## ABOUT THIS EXERCISE
Produce word for word the lines of the data below running from the one that has "to, side, pieces" to the one that has "these[-1] // HPU", inclusive, and no others.

MATERIAL FOR THIS EXERCISE Start Marker

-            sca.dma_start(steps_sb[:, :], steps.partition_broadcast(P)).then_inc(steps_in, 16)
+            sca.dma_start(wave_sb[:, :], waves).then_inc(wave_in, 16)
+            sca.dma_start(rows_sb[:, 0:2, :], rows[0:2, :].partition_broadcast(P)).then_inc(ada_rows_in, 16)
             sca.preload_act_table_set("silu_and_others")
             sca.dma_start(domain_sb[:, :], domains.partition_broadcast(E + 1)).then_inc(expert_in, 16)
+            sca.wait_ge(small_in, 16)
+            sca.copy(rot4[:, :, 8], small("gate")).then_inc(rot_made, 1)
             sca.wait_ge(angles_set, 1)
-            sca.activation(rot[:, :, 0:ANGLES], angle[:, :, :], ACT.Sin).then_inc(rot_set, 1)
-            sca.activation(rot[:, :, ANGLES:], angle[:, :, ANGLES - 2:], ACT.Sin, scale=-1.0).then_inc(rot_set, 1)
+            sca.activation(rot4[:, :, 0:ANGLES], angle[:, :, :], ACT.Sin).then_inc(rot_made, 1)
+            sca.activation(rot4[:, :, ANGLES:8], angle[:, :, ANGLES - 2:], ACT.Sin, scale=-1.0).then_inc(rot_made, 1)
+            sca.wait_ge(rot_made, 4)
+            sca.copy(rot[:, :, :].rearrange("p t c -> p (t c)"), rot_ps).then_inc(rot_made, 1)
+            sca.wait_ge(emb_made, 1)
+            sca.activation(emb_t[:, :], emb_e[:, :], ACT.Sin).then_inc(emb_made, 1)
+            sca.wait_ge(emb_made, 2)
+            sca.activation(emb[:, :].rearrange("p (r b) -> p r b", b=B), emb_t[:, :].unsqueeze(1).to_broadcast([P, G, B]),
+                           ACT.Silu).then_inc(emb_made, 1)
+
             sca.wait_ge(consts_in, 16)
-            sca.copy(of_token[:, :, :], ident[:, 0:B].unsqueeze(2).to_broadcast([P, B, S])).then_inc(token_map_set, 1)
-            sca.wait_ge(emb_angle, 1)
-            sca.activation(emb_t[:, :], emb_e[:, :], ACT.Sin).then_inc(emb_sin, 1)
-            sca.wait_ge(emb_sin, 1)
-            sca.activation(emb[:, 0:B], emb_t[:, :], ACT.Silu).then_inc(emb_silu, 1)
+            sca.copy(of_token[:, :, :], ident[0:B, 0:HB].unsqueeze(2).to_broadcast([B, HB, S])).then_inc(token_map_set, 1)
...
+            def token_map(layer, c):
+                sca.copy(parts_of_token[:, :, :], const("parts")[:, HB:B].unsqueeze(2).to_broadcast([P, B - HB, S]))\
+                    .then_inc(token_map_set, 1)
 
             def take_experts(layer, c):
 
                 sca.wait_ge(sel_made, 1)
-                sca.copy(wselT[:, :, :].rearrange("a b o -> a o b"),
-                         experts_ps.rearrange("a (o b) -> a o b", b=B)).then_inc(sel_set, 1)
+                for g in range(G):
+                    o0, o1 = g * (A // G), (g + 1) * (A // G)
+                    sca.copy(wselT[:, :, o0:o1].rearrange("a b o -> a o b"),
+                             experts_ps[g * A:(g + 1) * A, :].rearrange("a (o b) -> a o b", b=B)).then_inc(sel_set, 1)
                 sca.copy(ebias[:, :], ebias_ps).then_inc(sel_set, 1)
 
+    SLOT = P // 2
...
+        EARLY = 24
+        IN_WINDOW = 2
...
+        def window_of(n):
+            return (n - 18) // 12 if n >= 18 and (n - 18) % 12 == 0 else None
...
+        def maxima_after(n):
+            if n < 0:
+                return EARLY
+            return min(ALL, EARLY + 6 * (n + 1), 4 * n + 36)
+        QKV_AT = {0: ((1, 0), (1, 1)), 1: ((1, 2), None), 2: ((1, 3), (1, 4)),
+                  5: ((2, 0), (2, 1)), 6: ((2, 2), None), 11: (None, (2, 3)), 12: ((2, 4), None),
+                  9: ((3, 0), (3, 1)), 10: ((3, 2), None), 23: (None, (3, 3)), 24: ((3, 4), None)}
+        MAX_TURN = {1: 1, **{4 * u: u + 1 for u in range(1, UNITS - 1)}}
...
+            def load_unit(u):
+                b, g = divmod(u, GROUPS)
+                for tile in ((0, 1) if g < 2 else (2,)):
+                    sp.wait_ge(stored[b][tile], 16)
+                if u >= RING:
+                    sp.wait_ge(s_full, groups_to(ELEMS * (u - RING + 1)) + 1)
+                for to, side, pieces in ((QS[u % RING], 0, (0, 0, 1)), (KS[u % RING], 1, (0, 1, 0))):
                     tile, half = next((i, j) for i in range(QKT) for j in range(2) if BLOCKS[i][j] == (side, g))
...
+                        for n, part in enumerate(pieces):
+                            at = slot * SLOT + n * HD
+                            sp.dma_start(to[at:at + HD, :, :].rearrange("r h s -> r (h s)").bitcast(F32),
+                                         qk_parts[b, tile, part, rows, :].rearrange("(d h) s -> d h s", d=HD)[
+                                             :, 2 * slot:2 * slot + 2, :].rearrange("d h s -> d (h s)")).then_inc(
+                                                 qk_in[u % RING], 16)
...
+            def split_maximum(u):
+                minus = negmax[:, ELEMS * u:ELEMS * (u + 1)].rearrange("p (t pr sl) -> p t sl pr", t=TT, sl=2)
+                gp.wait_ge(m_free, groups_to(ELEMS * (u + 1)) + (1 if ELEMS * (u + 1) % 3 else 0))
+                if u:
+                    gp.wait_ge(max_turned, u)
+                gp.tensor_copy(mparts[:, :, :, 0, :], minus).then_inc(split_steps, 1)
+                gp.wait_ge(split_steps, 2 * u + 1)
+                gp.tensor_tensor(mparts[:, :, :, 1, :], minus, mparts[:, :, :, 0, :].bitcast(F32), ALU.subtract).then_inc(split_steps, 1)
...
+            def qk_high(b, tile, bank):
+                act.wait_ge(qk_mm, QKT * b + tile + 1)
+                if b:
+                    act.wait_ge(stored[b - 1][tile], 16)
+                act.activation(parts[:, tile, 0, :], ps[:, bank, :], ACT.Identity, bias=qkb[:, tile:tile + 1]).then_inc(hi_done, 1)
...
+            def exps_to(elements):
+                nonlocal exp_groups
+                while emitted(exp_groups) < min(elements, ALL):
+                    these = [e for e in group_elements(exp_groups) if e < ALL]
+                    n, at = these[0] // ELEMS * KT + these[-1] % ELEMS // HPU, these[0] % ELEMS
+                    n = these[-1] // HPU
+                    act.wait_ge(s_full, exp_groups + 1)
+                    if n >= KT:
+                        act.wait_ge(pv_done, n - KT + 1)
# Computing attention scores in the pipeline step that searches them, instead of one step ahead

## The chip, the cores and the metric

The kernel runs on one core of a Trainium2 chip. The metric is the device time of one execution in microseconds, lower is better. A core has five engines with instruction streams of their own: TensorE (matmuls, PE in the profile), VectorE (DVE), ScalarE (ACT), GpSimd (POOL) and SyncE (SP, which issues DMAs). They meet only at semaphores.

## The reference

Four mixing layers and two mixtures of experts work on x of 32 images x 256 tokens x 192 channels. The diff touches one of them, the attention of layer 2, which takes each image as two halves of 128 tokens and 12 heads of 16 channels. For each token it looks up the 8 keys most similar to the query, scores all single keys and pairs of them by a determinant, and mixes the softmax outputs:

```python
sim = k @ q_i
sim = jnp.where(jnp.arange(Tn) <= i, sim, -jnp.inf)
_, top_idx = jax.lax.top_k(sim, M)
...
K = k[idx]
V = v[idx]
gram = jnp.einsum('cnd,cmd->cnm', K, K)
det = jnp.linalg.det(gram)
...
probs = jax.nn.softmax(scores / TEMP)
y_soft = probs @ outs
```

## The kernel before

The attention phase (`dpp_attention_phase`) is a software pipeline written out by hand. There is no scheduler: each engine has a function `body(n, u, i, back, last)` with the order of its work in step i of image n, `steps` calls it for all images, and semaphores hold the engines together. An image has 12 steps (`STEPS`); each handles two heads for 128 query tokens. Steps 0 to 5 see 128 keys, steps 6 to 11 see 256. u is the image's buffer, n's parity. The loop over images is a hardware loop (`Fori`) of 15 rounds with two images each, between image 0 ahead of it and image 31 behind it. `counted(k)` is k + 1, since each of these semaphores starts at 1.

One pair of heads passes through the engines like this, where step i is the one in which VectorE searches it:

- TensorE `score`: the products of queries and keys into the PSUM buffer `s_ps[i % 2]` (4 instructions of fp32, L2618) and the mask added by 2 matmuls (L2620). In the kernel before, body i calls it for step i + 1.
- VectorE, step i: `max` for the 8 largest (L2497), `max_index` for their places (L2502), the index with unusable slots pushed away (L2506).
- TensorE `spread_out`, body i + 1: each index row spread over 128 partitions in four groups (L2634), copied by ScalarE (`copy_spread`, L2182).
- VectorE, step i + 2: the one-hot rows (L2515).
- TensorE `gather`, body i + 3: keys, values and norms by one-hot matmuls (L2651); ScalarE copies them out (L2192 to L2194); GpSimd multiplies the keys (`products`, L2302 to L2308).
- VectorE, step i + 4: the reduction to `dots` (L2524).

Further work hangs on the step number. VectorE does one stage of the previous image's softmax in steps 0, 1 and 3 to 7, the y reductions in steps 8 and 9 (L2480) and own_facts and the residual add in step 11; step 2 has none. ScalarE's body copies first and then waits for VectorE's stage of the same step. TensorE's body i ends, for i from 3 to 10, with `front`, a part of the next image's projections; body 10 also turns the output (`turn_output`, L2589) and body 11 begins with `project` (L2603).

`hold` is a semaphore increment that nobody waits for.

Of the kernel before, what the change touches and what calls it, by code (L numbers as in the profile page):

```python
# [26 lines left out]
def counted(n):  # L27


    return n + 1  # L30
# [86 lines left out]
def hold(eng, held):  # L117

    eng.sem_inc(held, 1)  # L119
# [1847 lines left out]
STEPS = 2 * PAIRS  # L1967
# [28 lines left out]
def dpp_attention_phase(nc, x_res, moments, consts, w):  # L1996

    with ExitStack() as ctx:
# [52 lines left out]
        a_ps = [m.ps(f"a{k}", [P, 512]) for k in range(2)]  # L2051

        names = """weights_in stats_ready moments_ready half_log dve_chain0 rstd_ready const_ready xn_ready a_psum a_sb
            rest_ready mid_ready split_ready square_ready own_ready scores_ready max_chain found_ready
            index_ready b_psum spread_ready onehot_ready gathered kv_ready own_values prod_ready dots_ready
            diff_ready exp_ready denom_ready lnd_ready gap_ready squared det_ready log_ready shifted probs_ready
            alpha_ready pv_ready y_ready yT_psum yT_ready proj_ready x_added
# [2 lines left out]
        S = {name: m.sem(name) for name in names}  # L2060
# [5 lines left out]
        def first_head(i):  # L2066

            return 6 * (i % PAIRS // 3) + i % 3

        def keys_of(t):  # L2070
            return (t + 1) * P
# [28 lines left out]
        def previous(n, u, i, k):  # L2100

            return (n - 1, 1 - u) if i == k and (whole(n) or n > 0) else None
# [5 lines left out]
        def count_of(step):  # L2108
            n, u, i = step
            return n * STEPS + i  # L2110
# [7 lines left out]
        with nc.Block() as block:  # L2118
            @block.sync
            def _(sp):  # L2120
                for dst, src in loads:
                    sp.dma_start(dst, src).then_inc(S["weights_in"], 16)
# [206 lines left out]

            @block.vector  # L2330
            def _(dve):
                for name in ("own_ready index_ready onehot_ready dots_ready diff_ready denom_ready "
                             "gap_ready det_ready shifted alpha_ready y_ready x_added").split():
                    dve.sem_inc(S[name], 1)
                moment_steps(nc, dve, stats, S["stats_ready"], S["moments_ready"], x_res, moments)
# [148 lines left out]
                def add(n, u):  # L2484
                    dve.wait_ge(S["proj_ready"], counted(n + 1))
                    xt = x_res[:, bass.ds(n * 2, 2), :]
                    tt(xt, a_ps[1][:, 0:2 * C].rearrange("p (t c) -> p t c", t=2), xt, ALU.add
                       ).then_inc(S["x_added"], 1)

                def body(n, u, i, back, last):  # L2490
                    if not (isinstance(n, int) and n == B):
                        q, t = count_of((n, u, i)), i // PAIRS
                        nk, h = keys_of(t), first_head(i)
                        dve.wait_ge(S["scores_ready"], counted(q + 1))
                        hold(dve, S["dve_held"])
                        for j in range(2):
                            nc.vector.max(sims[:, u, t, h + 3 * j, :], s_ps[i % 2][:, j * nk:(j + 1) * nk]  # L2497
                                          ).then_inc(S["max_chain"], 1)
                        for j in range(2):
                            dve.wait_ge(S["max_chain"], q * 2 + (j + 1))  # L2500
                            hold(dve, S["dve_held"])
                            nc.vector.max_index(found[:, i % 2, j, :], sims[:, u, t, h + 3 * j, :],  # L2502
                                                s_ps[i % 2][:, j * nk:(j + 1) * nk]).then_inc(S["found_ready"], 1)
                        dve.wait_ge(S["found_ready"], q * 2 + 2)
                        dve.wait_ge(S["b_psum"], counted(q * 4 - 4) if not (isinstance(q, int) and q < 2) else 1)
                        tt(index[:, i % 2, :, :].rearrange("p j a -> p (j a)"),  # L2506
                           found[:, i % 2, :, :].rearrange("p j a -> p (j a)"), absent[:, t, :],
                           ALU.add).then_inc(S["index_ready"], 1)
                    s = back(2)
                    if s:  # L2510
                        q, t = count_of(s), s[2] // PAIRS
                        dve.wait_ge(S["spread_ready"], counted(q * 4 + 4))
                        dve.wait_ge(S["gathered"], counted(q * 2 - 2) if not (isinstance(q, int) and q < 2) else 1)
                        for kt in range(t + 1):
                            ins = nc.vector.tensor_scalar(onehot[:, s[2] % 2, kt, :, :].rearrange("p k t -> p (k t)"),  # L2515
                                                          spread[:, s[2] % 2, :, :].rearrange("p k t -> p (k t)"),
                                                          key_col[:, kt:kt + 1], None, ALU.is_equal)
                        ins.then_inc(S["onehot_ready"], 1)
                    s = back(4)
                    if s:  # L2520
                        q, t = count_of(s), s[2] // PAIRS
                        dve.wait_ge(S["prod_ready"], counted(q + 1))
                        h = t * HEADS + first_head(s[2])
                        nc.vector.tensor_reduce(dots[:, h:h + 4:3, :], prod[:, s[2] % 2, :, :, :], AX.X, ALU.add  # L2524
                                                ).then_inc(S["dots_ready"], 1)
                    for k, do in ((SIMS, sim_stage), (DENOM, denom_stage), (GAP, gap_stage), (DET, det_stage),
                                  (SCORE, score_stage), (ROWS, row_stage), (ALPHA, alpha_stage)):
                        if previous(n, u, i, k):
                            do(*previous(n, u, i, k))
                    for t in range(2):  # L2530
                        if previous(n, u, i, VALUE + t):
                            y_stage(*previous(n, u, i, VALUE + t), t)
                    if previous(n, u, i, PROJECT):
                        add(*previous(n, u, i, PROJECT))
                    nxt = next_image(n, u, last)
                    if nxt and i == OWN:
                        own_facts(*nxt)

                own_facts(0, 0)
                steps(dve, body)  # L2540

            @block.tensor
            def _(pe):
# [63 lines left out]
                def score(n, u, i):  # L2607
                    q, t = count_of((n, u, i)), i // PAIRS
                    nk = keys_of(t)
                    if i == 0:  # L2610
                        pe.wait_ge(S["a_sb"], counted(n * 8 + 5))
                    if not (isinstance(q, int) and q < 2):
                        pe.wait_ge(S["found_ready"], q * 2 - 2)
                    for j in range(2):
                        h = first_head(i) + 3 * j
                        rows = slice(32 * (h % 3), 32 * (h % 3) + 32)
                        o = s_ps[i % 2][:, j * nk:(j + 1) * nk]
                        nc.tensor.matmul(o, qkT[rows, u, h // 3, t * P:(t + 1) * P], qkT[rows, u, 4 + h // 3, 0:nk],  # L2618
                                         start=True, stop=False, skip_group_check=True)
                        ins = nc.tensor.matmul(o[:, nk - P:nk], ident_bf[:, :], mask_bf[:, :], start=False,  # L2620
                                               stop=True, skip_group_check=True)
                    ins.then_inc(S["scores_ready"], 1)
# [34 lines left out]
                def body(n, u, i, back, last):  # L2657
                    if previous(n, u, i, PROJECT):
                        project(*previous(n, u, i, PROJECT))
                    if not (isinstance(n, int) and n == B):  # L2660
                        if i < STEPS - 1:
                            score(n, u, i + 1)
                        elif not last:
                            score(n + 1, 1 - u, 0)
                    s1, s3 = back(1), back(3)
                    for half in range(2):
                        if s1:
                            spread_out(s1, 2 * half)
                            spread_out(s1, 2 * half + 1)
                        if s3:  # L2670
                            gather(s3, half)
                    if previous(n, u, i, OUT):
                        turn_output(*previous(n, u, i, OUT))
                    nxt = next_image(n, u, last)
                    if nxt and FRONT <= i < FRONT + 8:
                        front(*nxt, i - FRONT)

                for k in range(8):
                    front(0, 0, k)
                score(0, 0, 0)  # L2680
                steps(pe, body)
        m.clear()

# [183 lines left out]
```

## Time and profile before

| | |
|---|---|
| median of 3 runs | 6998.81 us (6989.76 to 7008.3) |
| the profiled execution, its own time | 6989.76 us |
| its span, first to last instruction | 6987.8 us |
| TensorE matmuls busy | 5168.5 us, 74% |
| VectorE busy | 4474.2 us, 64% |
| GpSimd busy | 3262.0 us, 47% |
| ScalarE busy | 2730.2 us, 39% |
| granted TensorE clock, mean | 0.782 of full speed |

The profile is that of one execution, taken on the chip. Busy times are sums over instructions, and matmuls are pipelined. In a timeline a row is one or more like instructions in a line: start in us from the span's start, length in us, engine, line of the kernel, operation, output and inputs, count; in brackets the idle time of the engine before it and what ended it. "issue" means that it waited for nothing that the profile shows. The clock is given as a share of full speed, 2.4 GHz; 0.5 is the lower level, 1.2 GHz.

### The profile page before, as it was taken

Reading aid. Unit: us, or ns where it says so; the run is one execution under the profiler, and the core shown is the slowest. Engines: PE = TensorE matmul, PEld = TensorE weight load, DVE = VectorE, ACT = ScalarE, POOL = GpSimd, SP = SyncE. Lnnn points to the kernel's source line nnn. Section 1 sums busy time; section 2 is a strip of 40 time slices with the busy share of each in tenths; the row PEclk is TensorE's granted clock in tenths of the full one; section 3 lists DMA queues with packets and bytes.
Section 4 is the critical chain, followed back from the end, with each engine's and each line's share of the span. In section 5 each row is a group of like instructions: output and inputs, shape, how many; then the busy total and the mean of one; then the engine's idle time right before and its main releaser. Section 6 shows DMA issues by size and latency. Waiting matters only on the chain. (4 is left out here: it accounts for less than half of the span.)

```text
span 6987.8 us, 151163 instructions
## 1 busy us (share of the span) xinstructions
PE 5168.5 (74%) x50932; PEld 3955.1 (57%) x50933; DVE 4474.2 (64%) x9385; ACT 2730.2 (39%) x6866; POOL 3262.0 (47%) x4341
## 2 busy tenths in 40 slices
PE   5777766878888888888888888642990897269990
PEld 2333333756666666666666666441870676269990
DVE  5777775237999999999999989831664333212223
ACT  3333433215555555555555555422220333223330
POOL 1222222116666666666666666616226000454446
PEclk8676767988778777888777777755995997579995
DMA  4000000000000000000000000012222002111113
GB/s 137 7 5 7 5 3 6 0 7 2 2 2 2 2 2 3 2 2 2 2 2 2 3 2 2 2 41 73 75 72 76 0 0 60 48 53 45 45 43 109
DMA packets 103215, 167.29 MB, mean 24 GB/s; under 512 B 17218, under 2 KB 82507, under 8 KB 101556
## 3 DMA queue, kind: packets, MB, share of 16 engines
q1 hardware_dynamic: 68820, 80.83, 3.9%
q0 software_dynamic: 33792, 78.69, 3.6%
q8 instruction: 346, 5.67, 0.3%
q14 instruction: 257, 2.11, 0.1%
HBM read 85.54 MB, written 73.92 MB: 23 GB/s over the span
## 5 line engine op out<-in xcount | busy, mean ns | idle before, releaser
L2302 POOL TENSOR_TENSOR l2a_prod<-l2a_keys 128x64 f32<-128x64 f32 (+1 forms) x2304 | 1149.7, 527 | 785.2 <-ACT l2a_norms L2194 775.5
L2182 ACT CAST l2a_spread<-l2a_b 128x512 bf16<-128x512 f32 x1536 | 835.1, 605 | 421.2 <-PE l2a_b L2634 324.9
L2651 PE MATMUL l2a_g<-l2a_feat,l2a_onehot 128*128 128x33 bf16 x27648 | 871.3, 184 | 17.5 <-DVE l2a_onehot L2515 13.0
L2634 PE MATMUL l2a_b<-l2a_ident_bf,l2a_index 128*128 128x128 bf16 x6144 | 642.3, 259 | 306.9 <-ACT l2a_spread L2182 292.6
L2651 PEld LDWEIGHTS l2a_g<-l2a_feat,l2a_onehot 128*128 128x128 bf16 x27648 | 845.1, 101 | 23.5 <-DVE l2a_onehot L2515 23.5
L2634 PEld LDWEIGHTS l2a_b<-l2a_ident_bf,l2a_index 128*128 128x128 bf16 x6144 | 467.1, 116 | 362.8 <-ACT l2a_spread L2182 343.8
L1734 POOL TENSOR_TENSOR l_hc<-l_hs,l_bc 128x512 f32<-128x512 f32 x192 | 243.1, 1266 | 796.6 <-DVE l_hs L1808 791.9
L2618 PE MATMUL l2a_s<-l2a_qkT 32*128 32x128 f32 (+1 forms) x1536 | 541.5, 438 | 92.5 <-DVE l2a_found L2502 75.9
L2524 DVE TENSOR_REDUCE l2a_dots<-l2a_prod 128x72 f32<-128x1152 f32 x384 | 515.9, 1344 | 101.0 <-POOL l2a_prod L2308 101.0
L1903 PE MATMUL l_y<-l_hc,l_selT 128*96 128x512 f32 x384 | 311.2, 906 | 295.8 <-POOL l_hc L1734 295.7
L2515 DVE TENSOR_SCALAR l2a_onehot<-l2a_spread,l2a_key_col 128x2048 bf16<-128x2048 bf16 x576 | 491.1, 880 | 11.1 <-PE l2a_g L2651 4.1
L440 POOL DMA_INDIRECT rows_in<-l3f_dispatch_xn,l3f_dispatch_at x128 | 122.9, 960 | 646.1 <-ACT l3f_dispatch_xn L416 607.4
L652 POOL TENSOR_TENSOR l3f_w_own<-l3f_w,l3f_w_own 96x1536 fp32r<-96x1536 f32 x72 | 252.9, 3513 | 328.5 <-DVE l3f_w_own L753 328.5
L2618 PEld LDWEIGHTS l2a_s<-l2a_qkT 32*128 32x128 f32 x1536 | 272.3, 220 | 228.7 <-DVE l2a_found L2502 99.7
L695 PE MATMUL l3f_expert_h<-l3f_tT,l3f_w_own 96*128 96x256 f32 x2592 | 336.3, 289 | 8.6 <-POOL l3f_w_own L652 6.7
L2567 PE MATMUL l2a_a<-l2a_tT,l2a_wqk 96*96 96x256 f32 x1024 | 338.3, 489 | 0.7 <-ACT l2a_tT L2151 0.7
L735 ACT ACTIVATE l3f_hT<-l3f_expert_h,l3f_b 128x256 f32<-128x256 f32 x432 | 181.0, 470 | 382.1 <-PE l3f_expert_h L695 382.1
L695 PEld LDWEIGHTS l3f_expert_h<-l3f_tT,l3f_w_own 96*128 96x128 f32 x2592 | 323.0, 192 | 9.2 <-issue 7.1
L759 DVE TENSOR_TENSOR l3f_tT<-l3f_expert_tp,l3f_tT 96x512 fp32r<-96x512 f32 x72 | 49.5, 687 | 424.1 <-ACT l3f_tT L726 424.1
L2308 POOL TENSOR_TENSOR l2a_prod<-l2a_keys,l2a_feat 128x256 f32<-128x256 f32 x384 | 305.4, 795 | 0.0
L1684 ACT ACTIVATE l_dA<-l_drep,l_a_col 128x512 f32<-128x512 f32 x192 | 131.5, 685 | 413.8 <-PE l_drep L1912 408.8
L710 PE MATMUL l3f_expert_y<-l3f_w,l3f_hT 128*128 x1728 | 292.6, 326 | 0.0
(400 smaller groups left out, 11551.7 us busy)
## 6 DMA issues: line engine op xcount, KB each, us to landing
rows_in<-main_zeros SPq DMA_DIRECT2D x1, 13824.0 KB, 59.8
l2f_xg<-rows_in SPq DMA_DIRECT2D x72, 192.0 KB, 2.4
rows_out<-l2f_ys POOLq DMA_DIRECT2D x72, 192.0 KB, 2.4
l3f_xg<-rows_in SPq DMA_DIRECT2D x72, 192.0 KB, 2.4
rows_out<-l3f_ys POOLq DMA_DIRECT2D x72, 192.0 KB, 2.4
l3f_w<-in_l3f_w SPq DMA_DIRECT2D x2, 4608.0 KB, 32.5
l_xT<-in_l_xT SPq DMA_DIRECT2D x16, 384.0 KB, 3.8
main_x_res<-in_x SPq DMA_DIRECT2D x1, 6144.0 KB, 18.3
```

MATERIAL FOR THIS EXERCISE End Marker

## EXERCISE OUTPUT
+                for to, side, pieces in ((QS[u % RING], 0, (0, 0, 1)), (KS[u % RING], 1, (0, 1, 0))):
                     tile, half = next((i, j) for i in range(QKT) for j in range(2) if BLOCKS[i][j] == (side, g))
...
+                        for n, part in enumerate(pieces):
+                            at = slot * SLOT + n * HD
+                            sp.dma_start(to[at:at + HD, :, :].rearrange("r h s -> r (h s)").bitcast(F32),
+                                         qk_parts[b, tile, part, rows, :].rearrange("(d h) s -> d h s", d=HD)[
+                                             :, 2 * slot:2 * slot + 2, :].rearrange("d h s -> d (h s)")).then_inc(
+                                                 qk_in[u % RING], 16)
...
+            def split_maximum(u):
+                minus = negmax[:, ELEMS * u:ELEMS * (u + 1)].rearrange("p (t pr sl) -> p t sl pr", t=TT, sl=2)
+                gp.wait_ge(m_free, groups_to(ELEMS * (u + 1)) + (1 if ELEMS * (u + 1) % 3 else 0))
+                if u:
+                    gp.wait_ge(max_turned, u)
+                gp.tensor_copy(mparts[:, :, :, 0, :], minus).then_inc(split_steps, 1)
+                gp.wait_ge(split_steps, 2 * u + 1)
+                gp.tensor_tensor(mparts[:, :, :, 1, :], minus, mparts[:, :, :, 0, :].bitcast(F32), ALU.subtract).then_inc(split_steps, 1)
...
+            def qk_high(b, tile, bank):
+                act.wait_ge(qk_mm, QKT * b + tile + 1)
+                if b:
+                    act.wait_ge(stored[b - 1][tile], 16)
+                act.activation(parts[:, tile, 0, :], ps[:, bank, :], ACT.Identity, bias=qkb[:, tile:tile + 1]).then_inc(hi_done, 1)
...
+            def exps_to(elements):
+                nonlocal exp_groups
+                while emitted(exp_groups) < min(elements, ALL):
+                    these = [e for e in group_elements(exp_groups) if e < ALL]
+                    n, at = these[0] // ELEMS * KT + these[-1] % ELEMS // HPU, these[0] % ELEMS
+                    n = these[-1] // HPU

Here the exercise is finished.